» **Exercise prompt**
Below are the records. Retype exactly the lines between the lines holding "- upper bound: A" and "### Why the", inclusive.

Data entries
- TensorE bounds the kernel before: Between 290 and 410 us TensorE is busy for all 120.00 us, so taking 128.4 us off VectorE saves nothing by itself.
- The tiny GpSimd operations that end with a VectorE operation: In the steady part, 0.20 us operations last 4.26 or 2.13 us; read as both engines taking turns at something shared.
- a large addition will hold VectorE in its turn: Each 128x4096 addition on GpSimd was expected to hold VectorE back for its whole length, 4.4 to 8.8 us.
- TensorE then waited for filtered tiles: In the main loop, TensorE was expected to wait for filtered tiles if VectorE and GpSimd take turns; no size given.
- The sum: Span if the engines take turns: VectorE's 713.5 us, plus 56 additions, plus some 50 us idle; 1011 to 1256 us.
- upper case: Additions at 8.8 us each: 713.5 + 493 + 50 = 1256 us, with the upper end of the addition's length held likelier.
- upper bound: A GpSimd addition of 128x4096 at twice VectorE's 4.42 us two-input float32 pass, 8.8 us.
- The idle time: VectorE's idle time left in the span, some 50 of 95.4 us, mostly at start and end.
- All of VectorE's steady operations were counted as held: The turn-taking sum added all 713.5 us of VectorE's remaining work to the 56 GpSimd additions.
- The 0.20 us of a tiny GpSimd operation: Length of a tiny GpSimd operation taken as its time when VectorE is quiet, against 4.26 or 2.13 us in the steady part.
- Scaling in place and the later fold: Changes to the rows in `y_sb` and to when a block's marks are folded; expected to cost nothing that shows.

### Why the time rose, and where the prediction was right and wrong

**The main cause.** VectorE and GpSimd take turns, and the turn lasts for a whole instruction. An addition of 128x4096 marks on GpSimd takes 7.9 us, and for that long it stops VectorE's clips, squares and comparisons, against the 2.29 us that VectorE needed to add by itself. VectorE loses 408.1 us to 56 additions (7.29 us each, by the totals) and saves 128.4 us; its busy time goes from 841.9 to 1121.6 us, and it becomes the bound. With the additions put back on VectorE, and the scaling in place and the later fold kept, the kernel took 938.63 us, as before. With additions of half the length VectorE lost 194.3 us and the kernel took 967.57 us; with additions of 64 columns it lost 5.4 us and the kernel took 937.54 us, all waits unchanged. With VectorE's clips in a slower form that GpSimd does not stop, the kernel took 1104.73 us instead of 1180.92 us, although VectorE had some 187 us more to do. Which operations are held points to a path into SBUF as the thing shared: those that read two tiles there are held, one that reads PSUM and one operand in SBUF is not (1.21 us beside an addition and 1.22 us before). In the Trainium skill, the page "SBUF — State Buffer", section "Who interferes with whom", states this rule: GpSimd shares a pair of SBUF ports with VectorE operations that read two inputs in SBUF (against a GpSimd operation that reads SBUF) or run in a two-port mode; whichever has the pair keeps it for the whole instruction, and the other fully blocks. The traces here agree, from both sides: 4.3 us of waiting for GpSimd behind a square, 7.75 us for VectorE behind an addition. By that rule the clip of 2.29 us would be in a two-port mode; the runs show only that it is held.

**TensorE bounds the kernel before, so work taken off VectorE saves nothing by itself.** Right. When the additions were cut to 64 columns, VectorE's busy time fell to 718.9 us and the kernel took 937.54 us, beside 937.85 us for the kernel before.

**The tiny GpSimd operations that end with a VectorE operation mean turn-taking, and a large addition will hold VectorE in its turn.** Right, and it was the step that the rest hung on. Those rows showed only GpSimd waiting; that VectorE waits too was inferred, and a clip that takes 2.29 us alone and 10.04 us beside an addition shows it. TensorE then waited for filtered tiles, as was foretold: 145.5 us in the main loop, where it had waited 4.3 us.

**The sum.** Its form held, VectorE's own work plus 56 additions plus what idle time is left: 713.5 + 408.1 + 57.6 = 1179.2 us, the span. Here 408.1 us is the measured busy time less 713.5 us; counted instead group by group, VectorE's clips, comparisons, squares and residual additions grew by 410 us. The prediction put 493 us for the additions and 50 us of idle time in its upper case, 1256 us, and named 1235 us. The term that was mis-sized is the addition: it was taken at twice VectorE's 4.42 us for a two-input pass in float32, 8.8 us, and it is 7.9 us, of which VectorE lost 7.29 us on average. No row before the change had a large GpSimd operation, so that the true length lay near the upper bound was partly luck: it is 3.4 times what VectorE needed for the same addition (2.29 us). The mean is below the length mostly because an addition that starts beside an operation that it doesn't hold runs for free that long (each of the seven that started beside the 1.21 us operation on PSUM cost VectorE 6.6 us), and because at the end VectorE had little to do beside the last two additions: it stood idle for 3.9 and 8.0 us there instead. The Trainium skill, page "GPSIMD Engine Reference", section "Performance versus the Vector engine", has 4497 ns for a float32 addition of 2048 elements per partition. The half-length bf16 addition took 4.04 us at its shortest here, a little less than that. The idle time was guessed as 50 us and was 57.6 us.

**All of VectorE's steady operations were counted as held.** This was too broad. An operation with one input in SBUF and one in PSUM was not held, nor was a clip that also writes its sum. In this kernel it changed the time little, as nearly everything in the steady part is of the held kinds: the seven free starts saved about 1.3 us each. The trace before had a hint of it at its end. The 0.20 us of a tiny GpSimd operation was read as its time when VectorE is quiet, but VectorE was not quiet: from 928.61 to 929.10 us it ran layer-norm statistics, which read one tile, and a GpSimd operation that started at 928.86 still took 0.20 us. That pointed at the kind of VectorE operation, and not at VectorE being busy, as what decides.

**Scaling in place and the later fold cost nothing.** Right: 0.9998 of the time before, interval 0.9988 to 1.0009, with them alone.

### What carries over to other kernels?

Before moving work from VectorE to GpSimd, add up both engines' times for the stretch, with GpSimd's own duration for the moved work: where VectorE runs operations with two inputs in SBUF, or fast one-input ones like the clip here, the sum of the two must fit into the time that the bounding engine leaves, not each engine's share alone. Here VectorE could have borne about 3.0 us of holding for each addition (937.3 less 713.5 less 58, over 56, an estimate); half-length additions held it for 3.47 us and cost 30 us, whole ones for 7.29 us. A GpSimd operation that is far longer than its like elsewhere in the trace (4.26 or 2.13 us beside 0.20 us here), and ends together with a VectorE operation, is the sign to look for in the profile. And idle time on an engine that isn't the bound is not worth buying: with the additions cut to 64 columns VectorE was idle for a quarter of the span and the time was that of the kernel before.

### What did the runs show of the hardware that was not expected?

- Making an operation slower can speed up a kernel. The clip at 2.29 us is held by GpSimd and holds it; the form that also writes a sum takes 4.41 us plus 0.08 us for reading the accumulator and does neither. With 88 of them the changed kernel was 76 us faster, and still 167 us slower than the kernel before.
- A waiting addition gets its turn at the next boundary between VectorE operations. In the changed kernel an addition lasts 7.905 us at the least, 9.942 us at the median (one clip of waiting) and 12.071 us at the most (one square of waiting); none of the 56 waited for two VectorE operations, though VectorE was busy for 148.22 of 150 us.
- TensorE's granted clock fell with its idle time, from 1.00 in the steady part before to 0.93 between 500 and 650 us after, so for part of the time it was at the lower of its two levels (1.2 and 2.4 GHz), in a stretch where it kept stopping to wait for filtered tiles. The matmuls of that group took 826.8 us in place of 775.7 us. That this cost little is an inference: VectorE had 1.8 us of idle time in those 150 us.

» **Solution**
- upper bound: A GpSimd addition of 128x4096 at twice VectorE's 4.42 us two-input float32 pass, 8.8 us.
- The idle time: VectorE's idle time left in the span, some 50 of 95.4 us, mostly at start and end.
- All of VectorE's steady operations were counted as held: The turn-taking sum added all 713.5 us of VectorE's remaining work to the 56 GpSimd additions.
- The 0.20 us of a tiny GpSimd operation: Length of a tiny GpSimd operation taken as its time when VectorE is quiet, against 4.26 or 2.13 us in the steady part.
- Scaling in place and the later fold: Changes to the rows in `y_sb` and to when a block's marks are folded; expected to cost nothing that shows.

### Why the time rose, and where the prediction was right and wrong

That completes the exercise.